Endometriosis is essentially “when you have endometrial tissue, the tissue normally inside your uterus, somewhere outside of your uterus. This means that when you menstruate, those tissues will bleed also,” Dr. Landa says. The body is sensitive to blood being in areas where it normally isn’t, and so this can cause pelvic and deep vaginal pain for women (among other symptoms), she explained.
“The pain will be worse with menses, and many women with this condition experience pain with intercourse,” Dr. Landa says. “There are oral medications that can be tried for this condition; some women successfully use the birth control pill continuously to avoid menses with this condition, and sometimes surgical treatment is required,” she said. Speak to your ob-gyn to decide the best treatment for you.
Uterine fibroids are noncancerous growths in the uterus that can range from completely asymptomatic to severely symptomatic, causing pain in the lower abdomen, pain during sex, abdominal cramps, and difficulty urinating, among other things, according to the American College of Obstetricians and Gynecologists.
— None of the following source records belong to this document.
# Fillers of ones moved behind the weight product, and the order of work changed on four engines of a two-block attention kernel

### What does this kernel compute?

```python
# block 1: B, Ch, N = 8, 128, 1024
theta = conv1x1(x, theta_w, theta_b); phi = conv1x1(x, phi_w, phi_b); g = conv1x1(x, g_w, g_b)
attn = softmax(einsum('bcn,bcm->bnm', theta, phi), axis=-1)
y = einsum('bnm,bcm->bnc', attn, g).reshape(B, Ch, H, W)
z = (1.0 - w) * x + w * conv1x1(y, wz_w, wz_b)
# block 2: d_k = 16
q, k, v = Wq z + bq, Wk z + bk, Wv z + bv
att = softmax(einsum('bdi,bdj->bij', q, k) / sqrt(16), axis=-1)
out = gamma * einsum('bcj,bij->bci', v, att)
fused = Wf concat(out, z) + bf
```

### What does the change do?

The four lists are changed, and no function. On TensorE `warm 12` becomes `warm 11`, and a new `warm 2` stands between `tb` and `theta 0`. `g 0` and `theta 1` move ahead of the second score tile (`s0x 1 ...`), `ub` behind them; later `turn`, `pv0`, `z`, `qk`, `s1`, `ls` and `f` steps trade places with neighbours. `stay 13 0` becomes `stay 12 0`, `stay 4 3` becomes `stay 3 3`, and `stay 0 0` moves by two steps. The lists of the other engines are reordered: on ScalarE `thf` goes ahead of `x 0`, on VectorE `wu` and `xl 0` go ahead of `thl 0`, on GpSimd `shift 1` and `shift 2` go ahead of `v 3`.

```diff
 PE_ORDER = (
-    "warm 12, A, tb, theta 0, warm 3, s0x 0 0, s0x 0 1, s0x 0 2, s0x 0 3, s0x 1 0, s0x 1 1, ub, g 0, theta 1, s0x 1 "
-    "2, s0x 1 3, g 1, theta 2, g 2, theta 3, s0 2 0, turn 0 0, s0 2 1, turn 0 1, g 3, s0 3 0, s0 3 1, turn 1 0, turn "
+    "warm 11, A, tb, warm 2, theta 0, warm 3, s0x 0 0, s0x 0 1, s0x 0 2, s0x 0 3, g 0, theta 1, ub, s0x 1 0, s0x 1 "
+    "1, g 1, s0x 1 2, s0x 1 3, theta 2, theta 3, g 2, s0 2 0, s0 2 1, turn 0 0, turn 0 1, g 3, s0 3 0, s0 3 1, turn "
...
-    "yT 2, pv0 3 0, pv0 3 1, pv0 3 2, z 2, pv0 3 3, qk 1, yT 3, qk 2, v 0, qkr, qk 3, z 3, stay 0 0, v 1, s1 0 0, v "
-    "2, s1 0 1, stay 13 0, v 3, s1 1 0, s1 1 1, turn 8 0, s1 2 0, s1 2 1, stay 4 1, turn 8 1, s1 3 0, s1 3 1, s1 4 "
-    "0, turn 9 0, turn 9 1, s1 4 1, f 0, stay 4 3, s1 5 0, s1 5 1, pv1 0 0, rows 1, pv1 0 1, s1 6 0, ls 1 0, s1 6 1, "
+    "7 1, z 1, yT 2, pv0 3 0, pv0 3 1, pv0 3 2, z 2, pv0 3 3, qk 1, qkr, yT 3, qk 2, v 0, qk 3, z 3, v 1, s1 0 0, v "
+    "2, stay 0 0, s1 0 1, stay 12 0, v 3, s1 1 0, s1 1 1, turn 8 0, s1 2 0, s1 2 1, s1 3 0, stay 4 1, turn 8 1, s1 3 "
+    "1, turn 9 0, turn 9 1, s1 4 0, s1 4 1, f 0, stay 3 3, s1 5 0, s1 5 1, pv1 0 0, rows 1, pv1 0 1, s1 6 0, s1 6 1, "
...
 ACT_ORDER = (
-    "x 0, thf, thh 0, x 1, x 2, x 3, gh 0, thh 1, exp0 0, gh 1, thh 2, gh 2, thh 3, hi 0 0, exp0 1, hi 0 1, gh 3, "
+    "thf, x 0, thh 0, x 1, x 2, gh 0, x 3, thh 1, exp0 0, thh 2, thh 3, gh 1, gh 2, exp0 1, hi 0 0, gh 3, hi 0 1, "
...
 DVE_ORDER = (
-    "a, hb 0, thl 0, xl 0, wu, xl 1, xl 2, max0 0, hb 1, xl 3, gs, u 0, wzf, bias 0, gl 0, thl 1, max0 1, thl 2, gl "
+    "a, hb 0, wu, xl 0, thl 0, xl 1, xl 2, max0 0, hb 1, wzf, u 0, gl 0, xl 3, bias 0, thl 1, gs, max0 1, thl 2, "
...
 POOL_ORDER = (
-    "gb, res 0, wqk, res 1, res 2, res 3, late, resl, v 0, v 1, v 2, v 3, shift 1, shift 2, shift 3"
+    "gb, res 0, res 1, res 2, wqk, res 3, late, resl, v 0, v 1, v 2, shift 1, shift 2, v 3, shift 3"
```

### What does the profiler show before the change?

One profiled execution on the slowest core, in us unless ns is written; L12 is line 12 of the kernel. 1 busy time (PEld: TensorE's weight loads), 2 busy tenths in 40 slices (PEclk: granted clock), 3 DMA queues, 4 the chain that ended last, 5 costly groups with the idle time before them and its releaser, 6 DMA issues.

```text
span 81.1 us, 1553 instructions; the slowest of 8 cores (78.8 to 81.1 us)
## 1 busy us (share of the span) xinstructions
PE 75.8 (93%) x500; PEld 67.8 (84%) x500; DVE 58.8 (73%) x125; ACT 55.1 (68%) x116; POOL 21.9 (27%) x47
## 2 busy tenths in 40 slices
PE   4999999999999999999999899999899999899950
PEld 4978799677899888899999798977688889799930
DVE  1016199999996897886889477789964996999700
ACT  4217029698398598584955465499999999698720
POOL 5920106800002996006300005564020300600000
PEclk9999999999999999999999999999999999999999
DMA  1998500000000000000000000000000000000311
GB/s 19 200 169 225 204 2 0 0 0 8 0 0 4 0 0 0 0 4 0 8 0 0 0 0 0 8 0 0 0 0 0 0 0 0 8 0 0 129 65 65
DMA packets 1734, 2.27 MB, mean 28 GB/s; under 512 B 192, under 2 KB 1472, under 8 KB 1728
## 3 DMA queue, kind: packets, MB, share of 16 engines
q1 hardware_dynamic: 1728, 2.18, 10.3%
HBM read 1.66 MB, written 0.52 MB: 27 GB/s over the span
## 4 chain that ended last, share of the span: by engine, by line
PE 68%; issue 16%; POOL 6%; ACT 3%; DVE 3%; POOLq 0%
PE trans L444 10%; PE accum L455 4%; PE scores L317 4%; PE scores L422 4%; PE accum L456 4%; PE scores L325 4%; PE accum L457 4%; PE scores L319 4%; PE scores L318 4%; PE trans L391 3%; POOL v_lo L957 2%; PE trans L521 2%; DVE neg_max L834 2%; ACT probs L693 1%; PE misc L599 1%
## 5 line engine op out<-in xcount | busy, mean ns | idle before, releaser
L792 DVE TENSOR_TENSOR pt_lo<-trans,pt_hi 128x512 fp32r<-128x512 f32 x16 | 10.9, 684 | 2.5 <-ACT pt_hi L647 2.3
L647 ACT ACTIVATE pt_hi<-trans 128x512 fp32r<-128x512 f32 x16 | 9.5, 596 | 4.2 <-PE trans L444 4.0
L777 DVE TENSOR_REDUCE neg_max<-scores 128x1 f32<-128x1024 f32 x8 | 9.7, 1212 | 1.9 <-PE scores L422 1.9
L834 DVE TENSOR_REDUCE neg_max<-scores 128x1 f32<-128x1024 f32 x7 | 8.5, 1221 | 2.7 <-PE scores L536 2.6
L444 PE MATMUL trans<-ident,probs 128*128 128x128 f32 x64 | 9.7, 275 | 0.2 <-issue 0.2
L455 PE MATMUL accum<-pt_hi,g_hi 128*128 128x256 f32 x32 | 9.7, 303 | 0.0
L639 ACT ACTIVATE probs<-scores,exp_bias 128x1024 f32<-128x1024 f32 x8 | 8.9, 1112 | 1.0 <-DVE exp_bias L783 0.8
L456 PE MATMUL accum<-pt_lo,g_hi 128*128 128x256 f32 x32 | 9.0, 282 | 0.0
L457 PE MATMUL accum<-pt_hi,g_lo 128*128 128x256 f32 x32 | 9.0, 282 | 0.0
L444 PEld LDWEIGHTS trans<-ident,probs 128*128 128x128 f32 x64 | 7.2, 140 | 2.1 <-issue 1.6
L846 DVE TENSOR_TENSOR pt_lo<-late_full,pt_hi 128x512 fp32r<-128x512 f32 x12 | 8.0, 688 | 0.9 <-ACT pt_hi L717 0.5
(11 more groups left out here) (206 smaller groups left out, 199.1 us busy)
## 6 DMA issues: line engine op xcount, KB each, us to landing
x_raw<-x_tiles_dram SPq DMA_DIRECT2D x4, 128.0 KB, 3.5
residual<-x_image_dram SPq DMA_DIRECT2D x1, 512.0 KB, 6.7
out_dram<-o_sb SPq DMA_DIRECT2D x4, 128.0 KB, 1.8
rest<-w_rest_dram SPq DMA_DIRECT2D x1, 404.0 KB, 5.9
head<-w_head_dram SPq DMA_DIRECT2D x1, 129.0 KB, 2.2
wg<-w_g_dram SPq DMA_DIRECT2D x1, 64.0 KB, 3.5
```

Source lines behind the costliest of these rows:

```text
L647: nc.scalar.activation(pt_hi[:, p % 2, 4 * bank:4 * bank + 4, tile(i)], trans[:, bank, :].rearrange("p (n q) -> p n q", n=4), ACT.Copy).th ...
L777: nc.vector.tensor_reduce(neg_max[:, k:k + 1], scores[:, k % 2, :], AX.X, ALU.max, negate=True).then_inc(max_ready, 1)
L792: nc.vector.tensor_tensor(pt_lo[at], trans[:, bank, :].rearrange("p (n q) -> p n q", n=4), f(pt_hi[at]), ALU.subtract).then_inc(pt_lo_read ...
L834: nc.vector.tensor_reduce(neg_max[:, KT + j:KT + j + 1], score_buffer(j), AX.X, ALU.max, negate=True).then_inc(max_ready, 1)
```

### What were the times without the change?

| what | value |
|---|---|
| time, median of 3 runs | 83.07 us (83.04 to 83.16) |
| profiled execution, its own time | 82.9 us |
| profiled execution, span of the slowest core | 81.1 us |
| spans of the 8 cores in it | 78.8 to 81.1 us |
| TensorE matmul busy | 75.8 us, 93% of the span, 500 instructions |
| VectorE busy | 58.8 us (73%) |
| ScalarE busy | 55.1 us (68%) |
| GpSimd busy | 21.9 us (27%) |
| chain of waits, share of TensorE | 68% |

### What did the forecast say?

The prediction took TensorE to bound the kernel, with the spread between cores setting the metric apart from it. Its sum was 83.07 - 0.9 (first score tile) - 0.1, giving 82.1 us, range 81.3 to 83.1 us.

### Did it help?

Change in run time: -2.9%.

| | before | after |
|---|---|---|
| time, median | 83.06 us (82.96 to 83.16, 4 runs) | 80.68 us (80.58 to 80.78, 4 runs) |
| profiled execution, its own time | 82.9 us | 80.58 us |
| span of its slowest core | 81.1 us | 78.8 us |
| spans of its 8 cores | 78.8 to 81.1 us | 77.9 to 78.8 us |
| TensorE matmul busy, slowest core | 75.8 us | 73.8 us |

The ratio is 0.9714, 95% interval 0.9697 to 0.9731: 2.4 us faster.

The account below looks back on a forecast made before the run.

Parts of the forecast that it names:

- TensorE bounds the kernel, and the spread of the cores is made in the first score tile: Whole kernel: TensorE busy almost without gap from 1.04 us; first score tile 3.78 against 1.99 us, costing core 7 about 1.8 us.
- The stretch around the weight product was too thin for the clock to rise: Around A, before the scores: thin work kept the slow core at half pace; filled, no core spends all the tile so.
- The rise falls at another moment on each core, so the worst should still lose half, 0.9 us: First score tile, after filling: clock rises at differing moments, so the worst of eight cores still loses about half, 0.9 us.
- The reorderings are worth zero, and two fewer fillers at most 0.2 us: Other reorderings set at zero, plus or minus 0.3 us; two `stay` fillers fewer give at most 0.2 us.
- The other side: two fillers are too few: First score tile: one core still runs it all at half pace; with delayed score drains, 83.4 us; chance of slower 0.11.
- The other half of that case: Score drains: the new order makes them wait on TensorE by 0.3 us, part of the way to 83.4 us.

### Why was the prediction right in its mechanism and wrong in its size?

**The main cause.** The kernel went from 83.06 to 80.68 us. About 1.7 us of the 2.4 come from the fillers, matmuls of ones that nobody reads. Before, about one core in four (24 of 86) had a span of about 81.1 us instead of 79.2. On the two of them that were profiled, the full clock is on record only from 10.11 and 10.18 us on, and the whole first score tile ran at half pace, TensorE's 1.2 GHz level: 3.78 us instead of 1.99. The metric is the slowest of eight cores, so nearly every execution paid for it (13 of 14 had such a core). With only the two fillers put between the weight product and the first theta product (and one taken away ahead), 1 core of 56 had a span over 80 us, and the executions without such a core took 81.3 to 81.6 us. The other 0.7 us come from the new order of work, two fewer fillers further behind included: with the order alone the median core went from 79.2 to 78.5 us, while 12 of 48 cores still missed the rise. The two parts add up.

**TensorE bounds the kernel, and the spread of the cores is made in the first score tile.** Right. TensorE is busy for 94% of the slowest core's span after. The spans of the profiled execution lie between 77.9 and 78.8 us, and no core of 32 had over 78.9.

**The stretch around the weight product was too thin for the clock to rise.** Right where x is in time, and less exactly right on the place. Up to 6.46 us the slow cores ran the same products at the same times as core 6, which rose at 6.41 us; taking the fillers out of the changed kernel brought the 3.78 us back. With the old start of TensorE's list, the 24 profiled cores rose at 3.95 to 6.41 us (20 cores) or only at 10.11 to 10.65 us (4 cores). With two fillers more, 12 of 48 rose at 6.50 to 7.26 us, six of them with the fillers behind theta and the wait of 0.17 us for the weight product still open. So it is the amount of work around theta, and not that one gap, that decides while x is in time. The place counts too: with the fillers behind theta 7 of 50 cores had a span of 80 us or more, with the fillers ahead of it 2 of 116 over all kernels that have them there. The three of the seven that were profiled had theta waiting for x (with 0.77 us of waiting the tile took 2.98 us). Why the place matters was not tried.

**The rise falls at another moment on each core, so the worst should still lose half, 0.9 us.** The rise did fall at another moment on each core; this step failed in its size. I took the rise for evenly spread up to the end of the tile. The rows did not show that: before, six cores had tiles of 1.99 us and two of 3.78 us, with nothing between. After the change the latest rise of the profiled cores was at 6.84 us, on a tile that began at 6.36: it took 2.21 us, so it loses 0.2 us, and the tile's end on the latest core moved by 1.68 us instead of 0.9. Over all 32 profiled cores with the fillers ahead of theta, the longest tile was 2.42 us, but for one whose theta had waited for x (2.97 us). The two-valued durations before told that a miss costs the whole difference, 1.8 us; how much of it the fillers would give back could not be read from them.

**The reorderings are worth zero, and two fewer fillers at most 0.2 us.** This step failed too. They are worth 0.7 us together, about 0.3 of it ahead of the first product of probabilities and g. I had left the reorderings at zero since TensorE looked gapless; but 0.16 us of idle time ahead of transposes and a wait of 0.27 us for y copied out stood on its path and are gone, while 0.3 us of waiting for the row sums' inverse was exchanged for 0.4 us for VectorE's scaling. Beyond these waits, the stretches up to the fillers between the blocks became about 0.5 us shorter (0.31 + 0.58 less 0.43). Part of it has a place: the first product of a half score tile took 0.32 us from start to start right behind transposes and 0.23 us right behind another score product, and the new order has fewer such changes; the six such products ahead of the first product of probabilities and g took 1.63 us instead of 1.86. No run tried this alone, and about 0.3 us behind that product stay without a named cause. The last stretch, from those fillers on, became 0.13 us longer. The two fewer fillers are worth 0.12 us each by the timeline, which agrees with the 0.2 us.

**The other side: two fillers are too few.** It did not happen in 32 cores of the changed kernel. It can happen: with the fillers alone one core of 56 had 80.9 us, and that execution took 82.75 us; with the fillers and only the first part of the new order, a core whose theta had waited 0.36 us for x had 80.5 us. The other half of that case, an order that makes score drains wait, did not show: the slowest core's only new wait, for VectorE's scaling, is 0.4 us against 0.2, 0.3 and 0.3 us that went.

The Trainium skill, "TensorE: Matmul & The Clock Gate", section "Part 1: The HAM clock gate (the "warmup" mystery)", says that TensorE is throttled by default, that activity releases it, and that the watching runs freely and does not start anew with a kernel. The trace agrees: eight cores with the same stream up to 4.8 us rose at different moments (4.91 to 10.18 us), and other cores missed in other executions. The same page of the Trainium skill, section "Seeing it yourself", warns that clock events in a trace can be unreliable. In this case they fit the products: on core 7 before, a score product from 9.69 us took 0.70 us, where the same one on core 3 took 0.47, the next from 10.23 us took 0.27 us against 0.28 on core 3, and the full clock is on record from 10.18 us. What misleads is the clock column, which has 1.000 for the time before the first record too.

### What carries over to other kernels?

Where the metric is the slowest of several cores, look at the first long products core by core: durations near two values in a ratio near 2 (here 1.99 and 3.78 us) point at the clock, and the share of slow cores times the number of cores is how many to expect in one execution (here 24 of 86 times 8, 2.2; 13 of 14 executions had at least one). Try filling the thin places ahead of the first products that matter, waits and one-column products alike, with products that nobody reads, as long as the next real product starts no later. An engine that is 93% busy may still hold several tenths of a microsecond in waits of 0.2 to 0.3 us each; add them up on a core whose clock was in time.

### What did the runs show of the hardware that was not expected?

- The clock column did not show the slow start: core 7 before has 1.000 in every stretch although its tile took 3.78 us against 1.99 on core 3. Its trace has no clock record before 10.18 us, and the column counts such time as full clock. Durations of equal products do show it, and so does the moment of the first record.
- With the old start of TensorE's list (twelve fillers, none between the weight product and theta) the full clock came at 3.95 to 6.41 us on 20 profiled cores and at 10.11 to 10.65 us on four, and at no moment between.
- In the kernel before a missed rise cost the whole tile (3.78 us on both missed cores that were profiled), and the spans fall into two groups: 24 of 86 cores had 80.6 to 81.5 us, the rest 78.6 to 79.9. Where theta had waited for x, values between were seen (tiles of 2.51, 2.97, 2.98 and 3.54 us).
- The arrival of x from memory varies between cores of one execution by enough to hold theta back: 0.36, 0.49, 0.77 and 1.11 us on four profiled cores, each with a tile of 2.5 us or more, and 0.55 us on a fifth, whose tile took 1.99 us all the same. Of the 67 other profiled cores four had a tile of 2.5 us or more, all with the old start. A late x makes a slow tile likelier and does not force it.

Sometimes, fibroids can also cause pregnancy loss and infertility.
When treating fibroids, your doctor may suggest birth control (like the pill, IUD, Nexplanon, etc.) or a medication like Lupron to shrink the growths, Kenosha Gleaton, MD, board-certified ob-gyn and Natalist medical advisor, previously told POPSUGAR. Other times, surgery, like a myomectomy, may be recommended to remove the fibroids without impacting your fertility. And in some instances, endometrial ablation or a hysterectomy may be considered if you’re not concerned about future pregnancies, Dr. Gleaton says.
Pain down there can also be caused by a vulvar cyst, which is essentially a bump on the vulva. These are also commonly referred to as Bartholin’s cyst caused by a backup of fluid in the gland, which can cause tenderness and pain near the vaginal opening, pain during sex, discomfort while walking or sitting, and fever, per the Mayo Clinic. These cysts can sometimes be addressed with home treatment (like a sitz bath) and other times they require surgical drainage or antibiotics (when an infection occurs). Your doctor will be able to best address the right course of treatment for you.
Period cramps are often associated with pain in the pelvis or lower abdomen, but they can also make their way to the vagina. This type of pain is usually manageable, but if you’re experiencing severe pain during your period, it’s important to tell a doctor to ensure that it’s not something more serious like vulvodynia or endometriosis.
Sex, for the most part, should not be painful — unless you consensually want it to be. If you’re experiencing vaginal pain during or after sexual intercourse, you may have dyspareunia. This is something you should talk openly about with your healthcare provider as it can be the result of something as minor as not enough lubrication to something more serious like fibroids, per the Cleveland Clinic.